Exercise brief
The entries below hold a line with "0], ps_o[:, 0:D])[t]" and a line with "dve.wait_ge(pv_done, STEPS *". Return those lines and all that lie between them, exactly and only.

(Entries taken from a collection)
'''

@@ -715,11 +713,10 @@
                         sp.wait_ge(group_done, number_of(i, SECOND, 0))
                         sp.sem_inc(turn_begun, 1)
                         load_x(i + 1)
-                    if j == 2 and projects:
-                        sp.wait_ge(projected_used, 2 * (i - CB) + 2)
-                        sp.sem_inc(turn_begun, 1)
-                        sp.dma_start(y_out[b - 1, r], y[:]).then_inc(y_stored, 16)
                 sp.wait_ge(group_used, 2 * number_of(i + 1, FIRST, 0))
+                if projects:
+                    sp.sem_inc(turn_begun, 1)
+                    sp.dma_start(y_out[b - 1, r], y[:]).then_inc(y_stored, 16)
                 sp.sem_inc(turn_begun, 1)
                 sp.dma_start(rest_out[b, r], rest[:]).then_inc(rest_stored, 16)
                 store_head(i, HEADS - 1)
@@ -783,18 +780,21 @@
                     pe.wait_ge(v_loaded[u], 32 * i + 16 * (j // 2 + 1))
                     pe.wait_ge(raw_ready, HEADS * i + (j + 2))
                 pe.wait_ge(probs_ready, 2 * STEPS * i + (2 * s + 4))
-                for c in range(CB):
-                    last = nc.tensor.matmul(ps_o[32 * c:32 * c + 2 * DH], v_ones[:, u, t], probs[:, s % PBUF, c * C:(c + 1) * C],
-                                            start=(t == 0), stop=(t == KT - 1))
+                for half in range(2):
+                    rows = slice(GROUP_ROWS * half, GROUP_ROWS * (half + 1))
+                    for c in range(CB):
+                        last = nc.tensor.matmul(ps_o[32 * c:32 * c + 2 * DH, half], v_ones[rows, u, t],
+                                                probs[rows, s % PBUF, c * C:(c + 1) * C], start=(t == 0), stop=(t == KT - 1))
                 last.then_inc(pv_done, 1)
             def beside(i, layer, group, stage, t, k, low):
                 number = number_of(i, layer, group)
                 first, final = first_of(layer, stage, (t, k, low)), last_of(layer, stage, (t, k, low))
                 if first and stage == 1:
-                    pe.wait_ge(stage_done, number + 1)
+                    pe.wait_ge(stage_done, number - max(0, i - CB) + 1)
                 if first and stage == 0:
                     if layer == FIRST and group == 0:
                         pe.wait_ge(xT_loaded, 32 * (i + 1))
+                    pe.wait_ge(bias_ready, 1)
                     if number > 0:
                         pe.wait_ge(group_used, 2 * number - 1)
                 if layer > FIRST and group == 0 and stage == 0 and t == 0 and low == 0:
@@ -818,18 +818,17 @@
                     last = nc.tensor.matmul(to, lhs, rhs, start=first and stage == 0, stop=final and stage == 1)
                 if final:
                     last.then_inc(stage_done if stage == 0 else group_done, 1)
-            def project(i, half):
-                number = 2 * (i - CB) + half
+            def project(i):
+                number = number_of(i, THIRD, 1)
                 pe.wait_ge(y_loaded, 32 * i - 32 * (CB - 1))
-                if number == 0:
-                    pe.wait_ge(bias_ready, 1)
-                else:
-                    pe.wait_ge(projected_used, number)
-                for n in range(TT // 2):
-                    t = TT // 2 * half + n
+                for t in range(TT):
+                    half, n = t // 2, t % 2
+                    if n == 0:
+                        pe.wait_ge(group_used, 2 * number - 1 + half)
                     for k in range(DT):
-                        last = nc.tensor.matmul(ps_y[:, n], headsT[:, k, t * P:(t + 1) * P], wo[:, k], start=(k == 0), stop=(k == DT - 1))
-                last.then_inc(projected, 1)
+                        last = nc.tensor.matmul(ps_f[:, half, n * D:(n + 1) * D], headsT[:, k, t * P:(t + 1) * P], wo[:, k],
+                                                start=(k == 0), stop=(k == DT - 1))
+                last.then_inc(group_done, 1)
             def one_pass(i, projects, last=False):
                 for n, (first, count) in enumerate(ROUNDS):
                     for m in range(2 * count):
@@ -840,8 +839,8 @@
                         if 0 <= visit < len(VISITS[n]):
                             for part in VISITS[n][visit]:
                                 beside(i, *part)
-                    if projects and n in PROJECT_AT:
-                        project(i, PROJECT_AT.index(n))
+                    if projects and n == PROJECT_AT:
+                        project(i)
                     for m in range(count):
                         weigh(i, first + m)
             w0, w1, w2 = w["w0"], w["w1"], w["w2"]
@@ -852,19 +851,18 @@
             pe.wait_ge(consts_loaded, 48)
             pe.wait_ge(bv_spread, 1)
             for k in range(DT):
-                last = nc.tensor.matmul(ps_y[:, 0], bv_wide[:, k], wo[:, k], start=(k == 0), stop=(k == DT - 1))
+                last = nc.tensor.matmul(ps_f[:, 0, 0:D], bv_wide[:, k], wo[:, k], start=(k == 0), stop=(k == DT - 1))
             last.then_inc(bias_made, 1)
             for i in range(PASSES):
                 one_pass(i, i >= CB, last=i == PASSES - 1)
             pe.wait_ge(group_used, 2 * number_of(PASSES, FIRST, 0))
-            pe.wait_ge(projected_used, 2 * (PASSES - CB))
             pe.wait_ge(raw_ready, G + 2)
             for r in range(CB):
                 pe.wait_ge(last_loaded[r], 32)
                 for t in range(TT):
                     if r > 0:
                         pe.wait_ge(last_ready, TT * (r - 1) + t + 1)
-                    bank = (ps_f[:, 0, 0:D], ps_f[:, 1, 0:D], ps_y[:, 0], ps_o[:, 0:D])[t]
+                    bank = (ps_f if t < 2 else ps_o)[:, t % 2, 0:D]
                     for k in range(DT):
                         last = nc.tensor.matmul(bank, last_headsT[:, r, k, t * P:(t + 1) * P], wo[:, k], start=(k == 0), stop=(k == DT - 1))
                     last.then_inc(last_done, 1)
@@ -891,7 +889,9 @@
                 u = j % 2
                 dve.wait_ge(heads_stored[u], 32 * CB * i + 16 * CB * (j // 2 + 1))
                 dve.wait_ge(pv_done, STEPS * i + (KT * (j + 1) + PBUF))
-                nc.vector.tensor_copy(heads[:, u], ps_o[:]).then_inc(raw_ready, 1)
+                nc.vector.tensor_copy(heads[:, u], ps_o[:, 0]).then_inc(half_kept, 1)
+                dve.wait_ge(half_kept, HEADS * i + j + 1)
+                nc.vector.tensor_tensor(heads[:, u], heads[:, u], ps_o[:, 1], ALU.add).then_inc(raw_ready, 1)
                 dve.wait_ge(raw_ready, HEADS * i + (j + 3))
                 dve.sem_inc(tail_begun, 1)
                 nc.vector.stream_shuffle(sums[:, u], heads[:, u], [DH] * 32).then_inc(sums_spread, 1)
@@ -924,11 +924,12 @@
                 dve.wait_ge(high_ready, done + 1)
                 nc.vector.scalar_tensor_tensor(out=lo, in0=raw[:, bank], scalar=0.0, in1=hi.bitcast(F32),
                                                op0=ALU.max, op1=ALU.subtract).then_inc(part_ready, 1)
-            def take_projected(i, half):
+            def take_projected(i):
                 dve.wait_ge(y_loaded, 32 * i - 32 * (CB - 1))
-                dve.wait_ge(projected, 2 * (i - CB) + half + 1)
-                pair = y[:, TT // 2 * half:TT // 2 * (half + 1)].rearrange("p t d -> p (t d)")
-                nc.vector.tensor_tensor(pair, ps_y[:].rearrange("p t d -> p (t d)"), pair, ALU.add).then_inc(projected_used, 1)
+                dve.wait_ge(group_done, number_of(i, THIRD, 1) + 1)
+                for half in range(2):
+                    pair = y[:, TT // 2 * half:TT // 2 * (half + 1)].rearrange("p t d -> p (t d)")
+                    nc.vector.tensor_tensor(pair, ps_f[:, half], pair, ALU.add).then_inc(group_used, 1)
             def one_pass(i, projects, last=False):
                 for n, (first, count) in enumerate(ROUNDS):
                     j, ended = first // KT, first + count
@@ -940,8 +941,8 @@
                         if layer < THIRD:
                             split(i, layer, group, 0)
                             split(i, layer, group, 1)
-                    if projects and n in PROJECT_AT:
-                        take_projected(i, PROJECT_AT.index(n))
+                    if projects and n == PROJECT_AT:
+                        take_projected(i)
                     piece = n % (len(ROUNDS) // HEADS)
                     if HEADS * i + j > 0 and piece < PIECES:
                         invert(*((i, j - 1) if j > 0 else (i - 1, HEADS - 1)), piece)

'''

Answer for this exercise
-                    bank = (ps_f[:, 0, 0:D], ps_f[:, 1, 0:D], ps_y[:, 0], ps_o[:, 0:D])[t]
+                    bank = (ps_f if t < 2 else ps_o)[:, t % 2, 0:D]
                     for k in range(DT):
                         last = nc.tensor.matmul(bank, last_headsT[:, r, k, t * P:(t + 1) * P], wo[:, k], start=(k == 0), stop=(k == DT - 1))
                     last.then_inc(last_done, 1)
@@ -891,7 +889,9 @@
                 u = j % 2
                 dve.wait_ge(heads_stored[u], 32 * CB * i + 16 * CB * (j // 2 + 1))
                 dve.wait_ge(pv_done, STEPS * i + (KT * (j + 1) + PBUF))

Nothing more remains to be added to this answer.